There are problems with this code and it’s inadvisable to use it outside this blog. For it to work, inbuf should allow out-of-bound reads up to 5 bytes. Essentially, pad inbuf with at least 5 null bytes. Might seem odd for it to work that way, but it helps later when combining both encoding and decoding. For every encoded byte, two bits will always be zero and you could say that’s a pattern. That can be avoided by flipping bits of some bytes.

```
size_t
base32_encode(size_t inlen, void *inbuf, void *outbuf) {
uint8_t *out = (uint8_t*)outbuf;
uint8_t *in = (uint8_t*)inbuf;
uint32_t x = 0, z = 0;
size_t outlen = (inlen + 4) / 5 * 8;
// return size of buffer required?
if (!outbuf) return outlen;
// encode bytes
while (outlen) {
x = (x << 8) | *in++;
z += 8;
while (z >= 5) {
z -= 5;
*out++ = (x >> z) & 31;
outlen--;
}
}
// return encoded length
return (out - (uint8_t*)outbuf);
}
```

## Decoding

This needs to know the original size of data before encoding. That’s not a big issue considering most compression and encryption work the same way. Just include the original length when transporting the encoded data.

```
void
base32_decode(size_t outlen, void *inbuf, void *outbuf) {
uint8_t *out = (uint8_t*)outbuf;
uint8_t *in = (uint8_t*)inbuf;
uint32_t x = 0, z = 0;
while (outlen) {
x = (x << 5) | *in++;
z += 5;
while (z >= 8) {
z -= 8;
*out++ = (x >> z) & 255;
outlen--;
}
}
}
```

## Combined Encoding and Decoding

Well, you may have noticed the similarity between the two by now and thought about combining both. So long as the correct length is calculated for the output, we can indeed combine both and switch between encoding and decoding using a flag.

```
void
base32(size_t outlen, void *inbuf, void *outbuf, bool encode) {
uint8_t *out = (uint8_t*)outbuf;
uint8_t *in = (uint8_t*)inbuf;
uint32_t x = 0, z = 0;
uint8_t wl = 8, rl = 5, m = 255;
if (encode) {
rl = 8; // read length
wl = 5; // write length
m = 31; // mask
}
while (outlen) {
x = (x << rl) | *in++;
z += rl;
while (z >= wl) {
z -= wl;
*out++ = (x >> z) & m;
outlen--;
}
}
}
```

## Results

To test if the encoding reduces entropy of data, random bytes are generated from the operating system. A Shannon entropy test is used to calculate before and after.

```
double
shannon_entropy(void *inbuf, size_t len) {
uint8_t *in = (uint8_t*)inbuf;
double entropy = 0;
uint32_t frequency[256] = {0};
// Count the frequency of each byte value
for (size_t i=0; i<len; i++) {
frequency[in[i]]++;
}
// Calculate the entropy
for (size_t i=0; i<256; i++) {
if (frequency[i] > 0) {
double probability = (double) frequency[i] / len;
entropy -= probability * log2(probability);
}
}
return entropy;
}
```

Before encoding, the Shannon test scores 7.835897 for 1024 random bytes.

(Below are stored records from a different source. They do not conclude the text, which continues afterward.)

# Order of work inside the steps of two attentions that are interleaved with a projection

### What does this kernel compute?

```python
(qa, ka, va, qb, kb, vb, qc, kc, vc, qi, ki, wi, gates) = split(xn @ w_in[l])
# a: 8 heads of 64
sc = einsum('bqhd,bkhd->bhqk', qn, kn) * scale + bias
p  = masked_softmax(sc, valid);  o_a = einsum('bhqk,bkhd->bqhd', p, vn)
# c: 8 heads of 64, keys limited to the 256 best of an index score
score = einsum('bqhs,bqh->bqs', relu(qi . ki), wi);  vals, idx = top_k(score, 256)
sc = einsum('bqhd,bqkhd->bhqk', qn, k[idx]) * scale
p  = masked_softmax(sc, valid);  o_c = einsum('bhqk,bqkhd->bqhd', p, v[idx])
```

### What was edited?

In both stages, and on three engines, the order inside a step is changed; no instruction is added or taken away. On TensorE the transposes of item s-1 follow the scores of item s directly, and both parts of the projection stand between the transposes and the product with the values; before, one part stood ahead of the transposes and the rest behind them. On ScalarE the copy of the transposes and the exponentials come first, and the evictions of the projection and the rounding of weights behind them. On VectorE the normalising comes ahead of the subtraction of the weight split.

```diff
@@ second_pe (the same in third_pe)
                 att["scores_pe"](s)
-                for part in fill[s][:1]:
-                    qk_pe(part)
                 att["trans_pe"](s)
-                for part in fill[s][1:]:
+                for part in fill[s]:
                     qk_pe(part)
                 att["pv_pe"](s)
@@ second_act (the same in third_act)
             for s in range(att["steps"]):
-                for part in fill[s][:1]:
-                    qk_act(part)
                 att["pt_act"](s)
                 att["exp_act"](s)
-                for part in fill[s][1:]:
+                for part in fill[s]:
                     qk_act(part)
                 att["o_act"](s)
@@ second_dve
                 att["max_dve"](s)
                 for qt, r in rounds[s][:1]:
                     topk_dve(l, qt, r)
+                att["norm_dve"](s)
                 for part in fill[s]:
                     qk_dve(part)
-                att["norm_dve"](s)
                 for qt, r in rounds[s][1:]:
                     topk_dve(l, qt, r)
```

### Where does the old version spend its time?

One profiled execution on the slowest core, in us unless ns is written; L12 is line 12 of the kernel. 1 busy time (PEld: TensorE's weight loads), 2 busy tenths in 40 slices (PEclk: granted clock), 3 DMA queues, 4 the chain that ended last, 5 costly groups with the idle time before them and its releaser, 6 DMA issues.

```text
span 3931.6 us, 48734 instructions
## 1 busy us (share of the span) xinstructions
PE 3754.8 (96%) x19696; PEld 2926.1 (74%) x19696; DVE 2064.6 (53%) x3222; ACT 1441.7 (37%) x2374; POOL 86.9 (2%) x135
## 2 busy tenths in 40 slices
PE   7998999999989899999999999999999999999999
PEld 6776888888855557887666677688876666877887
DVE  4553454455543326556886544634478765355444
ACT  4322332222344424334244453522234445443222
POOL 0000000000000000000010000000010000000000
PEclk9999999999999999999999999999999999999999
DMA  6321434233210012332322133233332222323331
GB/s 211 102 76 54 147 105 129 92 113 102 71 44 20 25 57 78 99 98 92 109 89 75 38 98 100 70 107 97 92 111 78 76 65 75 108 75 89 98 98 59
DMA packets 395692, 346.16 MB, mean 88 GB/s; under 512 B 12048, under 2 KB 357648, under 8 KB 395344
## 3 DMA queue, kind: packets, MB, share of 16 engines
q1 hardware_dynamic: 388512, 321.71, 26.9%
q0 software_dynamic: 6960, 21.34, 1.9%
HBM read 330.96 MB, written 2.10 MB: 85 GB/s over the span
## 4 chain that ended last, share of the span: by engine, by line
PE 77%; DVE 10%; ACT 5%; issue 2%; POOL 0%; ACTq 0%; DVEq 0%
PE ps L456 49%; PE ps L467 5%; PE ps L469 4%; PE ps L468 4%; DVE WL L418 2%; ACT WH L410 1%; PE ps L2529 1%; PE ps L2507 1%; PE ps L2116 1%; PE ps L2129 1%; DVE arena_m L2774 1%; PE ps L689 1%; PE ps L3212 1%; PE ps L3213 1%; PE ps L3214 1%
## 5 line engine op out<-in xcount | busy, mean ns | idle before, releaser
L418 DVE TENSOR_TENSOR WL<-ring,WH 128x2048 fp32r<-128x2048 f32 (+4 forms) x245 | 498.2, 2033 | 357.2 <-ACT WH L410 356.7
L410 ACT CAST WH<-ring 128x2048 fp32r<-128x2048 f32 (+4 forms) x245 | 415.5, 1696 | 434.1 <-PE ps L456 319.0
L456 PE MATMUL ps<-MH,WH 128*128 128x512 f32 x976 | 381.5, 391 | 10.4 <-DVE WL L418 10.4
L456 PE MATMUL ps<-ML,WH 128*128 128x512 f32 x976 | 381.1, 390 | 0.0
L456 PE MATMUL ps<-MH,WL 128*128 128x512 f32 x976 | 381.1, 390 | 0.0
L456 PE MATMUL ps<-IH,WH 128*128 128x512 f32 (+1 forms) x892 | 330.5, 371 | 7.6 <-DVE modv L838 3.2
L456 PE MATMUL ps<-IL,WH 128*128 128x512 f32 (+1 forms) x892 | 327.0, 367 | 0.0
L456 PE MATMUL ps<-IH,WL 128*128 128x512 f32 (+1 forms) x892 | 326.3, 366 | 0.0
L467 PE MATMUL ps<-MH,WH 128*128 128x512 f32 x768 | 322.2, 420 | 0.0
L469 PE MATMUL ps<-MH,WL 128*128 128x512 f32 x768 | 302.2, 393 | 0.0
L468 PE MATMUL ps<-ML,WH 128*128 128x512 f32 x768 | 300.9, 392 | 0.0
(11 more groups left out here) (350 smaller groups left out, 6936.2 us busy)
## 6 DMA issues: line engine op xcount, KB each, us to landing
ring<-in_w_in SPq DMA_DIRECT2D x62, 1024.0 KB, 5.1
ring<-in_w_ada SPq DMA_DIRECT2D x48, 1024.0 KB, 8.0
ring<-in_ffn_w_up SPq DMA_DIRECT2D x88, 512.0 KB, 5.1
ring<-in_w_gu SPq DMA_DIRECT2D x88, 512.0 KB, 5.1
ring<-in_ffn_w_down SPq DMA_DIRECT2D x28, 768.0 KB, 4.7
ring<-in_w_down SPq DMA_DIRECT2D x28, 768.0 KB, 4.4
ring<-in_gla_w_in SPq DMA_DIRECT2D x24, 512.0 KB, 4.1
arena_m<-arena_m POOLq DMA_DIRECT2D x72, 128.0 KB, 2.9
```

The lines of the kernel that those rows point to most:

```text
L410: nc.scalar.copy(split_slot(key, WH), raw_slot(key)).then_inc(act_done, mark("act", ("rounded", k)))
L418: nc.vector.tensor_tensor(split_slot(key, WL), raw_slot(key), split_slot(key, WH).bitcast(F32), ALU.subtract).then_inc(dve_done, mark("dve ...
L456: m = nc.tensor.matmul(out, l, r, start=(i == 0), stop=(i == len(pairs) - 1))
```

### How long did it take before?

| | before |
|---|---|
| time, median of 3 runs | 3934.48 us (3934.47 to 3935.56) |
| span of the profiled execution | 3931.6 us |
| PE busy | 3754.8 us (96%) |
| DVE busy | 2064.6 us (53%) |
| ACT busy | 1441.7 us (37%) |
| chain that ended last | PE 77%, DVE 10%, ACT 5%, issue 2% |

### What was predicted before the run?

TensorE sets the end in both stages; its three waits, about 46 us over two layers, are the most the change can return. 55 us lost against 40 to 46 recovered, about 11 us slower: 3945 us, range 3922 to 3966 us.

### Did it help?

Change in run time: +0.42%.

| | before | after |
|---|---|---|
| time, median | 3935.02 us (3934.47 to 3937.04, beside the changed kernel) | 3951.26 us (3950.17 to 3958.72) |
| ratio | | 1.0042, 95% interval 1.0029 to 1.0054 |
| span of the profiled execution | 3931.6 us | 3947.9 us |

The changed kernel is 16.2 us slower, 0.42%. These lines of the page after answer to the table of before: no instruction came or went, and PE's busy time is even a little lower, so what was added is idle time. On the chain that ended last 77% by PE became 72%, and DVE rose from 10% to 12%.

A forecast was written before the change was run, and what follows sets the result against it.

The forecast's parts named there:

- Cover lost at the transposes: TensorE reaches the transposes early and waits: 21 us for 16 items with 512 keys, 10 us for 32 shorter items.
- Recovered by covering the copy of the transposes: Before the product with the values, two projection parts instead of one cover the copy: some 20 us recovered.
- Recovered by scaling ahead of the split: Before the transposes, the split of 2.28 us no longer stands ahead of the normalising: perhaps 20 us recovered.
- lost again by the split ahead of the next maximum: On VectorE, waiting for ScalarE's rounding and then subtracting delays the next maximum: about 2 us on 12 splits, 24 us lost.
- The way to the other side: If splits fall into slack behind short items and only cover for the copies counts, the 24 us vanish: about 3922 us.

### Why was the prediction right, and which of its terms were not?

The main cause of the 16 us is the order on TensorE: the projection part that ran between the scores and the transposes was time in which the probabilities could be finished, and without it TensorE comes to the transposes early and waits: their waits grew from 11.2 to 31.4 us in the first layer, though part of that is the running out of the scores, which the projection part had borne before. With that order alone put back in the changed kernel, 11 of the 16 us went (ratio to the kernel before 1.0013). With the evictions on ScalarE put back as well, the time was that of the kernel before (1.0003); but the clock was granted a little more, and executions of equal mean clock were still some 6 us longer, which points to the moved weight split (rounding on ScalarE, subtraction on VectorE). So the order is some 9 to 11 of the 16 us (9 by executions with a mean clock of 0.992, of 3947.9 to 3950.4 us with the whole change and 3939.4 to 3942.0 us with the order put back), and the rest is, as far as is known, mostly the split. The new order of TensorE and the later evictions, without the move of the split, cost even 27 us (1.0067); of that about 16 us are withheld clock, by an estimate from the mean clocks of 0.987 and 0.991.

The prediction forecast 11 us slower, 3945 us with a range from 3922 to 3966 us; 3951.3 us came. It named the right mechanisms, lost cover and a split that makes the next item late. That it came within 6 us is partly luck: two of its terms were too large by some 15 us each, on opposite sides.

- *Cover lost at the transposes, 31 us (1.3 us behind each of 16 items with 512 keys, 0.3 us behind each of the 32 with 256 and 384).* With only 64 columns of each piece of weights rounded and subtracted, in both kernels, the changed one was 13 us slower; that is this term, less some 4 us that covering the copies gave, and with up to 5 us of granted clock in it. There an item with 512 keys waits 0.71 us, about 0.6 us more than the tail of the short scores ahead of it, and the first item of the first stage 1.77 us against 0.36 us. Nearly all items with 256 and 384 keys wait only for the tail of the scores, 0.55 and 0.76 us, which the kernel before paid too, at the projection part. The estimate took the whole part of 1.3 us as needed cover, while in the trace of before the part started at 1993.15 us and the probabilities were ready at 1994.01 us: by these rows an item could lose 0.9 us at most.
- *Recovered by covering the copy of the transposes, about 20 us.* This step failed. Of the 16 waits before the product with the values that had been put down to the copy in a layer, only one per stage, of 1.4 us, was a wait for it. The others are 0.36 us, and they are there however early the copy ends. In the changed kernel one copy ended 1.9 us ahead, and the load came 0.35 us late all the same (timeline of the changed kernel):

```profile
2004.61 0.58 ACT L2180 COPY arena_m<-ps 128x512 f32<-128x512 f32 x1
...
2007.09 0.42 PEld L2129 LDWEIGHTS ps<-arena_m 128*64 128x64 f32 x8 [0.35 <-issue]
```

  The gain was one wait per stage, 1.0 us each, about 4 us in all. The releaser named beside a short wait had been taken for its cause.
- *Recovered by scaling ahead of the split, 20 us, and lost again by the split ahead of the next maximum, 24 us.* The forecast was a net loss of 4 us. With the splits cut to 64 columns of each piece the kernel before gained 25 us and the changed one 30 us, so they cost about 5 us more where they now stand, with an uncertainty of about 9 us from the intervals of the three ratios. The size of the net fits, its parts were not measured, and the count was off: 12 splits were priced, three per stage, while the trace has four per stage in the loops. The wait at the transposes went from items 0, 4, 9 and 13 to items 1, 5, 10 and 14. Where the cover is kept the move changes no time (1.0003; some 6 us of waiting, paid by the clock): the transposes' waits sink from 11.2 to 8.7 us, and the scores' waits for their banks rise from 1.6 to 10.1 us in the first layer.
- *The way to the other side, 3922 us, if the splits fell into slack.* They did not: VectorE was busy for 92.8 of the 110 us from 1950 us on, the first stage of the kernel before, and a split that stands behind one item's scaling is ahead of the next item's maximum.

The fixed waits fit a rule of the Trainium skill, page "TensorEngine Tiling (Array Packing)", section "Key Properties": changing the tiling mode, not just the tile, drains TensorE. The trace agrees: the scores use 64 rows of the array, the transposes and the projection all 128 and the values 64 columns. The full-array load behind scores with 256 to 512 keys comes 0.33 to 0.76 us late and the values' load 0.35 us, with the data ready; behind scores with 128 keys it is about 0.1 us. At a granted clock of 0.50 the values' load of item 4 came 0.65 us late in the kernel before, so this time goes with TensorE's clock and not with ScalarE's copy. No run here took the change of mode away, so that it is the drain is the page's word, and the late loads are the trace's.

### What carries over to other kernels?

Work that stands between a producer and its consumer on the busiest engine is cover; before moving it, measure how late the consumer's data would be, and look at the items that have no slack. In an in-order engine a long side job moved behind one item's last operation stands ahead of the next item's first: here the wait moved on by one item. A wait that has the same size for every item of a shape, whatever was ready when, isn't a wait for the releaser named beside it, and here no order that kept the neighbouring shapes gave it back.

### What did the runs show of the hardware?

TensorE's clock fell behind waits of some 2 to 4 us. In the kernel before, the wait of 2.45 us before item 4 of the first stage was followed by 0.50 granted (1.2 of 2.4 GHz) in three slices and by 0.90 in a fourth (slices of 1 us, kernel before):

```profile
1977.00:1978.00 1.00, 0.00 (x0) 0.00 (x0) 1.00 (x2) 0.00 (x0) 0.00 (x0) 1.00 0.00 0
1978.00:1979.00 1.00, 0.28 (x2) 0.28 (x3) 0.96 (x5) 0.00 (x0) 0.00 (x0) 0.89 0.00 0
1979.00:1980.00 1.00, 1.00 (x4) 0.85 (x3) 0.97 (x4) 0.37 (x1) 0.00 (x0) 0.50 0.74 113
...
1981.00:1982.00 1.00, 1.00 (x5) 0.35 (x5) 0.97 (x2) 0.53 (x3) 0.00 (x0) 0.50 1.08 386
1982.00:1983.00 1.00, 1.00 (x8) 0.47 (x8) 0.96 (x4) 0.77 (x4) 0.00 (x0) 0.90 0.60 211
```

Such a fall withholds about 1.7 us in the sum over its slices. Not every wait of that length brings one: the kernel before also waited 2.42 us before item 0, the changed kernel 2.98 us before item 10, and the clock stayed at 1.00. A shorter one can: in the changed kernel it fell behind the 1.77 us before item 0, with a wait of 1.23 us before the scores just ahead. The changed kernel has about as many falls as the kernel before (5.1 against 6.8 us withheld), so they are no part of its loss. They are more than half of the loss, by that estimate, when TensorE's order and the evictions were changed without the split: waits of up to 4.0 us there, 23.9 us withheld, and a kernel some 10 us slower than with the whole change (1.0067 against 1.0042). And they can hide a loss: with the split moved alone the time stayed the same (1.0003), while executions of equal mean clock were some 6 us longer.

After using Base32 to encode it, Shannon reports 4.983226.

## Summary

Some of you may be saying: “This isn’t Base32 encoding!” It’s not what’s described in RFC4648 that uses an alphabet as the final step, but they are using the same process. This is only intended to reduce entropy, but wouldn’t take that much for it to work like Base32 described in the RFC. The main difference of course is that padding with the equal sign isn’t used. instead, the code depends on the caller to specify the output length and pad the input buffer for out-of-bound reads.

Finally, the decoding algorithm above can be used to compress strings, but only if each character fits into 5-bits of information. For that reason, it might only be suitable for uppercase or lowercase characters together with a few symbols or digits.